Discover all things metal, metalworking demonstrations, talks and history!

Activities free with your admission!
Normal entrance prices apply.

Discover metalworking through the ages! Join us for a weekend of metalworking in action, and explore this craft from its invention right up to the modern era as Butser Ancient Farm is taken over by The Festival Of Metals!

For this special event, we’re teaming up with the Historical Metallurgy Society (HMS) for an exciting festival of metals! Researchers, and craftspeople from HMS, alongside some of our very own metalworkers, will be demonstrating this ancient craft and sharing how it has developed from the Bronze Age, through the Iron Age and up to the Anglo Saxon.
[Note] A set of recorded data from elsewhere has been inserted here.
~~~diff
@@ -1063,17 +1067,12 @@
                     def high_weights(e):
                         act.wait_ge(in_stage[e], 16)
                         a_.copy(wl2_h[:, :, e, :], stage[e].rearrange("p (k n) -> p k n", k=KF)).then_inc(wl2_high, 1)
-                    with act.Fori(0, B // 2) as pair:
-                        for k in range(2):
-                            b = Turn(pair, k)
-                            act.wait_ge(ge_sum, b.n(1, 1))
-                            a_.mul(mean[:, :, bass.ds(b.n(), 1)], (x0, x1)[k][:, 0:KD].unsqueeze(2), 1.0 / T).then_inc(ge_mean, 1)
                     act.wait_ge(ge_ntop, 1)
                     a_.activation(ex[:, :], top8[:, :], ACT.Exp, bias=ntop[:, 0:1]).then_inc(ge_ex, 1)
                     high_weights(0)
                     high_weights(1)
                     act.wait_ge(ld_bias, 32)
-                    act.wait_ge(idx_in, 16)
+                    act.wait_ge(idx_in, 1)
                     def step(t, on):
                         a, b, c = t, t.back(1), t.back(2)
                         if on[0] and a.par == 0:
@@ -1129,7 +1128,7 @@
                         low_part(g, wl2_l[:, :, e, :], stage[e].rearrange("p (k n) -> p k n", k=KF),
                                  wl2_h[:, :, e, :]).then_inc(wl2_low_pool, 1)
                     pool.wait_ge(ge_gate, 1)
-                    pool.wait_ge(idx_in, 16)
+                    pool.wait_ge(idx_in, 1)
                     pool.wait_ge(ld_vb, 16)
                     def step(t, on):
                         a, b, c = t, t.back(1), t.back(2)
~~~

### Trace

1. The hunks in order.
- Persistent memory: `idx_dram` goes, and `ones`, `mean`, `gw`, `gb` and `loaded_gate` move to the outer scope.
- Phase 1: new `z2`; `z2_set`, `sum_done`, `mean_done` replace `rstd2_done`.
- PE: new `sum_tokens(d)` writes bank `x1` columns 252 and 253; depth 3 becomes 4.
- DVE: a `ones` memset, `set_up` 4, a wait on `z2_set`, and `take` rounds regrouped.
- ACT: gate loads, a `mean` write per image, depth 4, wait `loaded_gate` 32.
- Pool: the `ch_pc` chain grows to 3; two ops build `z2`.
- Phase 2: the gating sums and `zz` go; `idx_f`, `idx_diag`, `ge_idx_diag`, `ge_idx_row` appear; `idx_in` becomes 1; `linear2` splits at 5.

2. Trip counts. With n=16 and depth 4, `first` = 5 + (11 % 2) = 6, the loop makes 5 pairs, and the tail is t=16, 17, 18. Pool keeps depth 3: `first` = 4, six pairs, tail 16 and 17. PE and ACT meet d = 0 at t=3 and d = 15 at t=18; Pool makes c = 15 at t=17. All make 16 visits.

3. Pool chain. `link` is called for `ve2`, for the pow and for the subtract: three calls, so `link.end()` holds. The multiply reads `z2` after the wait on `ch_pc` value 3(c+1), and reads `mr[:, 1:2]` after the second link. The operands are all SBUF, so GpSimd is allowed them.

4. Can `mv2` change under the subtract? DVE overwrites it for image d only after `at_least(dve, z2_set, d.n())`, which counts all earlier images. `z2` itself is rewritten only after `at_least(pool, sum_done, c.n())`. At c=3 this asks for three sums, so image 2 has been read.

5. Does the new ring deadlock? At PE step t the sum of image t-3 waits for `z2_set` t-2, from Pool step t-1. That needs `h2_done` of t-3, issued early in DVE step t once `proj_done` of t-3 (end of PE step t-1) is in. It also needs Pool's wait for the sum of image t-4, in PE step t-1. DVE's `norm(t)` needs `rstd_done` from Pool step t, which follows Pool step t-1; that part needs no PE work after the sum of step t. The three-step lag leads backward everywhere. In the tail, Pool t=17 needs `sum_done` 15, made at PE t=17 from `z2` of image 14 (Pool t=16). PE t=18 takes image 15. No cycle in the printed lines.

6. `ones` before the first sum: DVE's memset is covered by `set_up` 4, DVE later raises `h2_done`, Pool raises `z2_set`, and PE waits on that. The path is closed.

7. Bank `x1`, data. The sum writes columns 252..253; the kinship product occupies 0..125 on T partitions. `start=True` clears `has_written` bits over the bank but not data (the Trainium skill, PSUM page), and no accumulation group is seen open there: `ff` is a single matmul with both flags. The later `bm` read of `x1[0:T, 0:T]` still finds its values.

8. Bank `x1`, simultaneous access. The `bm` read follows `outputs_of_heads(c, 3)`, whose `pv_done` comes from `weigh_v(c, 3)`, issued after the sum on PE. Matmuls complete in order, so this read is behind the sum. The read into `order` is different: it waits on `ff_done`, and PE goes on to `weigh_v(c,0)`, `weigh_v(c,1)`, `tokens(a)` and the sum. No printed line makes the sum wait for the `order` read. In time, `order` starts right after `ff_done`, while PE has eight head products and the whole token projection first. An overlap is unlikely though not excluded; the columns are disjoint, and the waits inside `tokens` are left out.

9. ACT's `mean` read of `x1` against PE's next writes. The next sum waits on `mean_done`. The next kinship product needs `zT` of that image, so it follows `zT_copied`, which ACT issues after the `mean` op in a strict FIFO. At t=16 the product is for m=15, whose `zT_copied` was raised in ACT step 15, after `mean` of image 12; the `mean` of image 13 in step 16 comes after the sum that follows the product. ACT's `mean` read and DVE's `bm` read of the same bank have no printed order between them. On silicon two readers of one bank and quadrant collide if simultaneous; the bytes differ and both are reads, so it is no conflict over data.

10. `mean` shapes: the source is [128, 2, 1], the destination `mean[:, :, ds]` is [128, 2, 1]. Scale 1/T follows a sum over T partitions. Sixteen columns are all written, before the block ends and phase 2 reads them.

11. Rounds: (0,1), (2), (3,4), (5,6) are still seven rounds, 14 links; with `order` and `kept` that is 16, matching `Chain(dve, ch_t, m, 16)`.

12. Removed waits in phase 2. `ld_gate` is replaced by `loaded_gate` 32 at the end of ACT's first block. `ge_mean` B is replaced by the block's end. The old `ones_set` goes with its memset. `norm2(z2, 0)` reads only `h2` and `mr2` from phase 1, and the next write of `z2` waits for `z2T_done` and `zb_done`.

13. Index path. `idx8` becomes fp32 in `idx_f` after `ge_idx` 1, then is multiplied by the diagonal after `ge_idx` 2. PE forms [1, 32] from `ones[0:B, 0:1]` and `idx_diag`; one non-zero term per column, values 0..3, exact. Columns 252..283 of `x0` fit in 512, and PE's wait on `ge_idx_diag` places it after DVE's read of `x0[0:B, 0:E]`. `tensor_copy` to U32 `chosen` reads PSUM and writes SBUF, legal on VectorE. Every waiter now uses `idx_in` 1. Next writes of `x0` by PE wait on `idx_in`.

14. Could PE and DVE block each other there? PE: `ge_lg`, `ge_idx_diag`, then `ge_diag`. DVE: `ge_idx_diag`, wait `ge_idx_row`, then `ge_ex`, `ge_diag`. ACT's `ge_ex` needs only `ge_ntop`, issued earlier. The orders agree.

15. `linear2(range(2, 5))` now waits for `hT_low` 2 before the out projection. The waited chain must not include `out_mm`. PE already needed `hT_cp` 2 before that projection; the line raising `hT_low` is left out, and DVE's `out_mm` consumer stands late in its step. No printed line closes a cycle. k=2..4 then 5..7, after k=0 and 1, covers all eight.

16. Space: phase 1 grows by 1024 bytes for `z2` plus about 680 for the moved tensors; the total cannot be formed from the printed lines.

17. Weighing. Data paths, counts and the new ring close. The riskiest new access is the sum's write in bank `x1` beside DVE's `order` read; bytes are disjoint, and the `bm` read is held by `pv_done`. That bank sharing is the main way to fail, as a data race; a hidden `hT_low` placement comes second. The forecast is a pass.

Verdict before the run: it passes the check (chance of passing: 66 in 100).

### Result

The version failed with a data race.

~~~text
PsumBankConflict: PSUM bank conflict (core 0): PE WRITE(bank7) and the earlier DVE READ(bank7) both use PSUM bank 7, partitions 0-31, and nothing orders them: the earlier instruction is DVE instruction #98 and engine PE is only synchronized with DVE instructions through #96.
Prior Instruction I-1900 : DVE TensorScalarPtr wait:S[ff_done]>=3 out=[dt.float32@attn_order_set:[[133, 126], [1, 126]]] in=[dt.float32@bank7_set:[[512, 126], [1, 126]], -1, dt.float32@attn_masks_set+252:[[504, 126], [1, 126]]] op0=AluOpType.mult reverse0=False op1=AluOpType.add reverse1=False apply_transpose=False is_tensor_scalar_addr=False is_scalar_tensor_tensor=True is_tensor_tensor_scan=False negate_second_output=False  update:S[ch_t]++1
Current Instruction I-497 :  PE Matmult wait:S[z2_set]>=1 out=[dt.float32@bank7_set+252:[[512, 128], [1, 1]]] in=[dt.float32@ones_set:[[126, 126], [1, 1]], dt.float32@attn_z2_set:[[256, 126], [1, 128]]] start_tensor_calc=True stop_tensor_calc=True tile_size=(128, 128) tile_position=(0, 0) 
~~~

Watch expert metalworkers in action smelting, forging, and more, and listen to fascinating talks to discover how metal work has forged the world we live in today.

The Historical Metallurgy Society was founded in 1962 and holds metalworking conferences and meetings mainly in the UK but some in wider Europe! Bringing researchers, craftspeople and historians together!

Discover metalworking

  • See metalworking in action through the ages, from ancient to modern

  • Hear from national and international researchers

  • Attend talks and demonstrations

  • All included in your admission!

  • Rowan Taylor, Clare Collier and Ernestas Jakubauskas - Re-Forging The Four-Crosses Spears

    Investigating the Anglo-Saxon Four-Cross spears.

    Katie Surridge - Bronze Age Inspired Furnaces

    Come and see cast bronze being made in two Bronze Age inspired pit furnaces.

    Phil Parkes - Making Maille (Chainmail) Rings

    See what tools and techniques were used to make maille rings to weave into armour.

    Andrea Dolfini - Use-Wear Analysis Of Prehistoric Metalwork

    A hands on demonstration of the use-wear of prehistoric metalwork.

    Simon Timberlake and Fergus Milton - Smelting And Co-Smelting Of Cooper And Tin In An Earth Furnace

    A live experiment smelting oxidised copper ores from a Bronze Age mine and alluvial tin from a river to make a low-tin bronze.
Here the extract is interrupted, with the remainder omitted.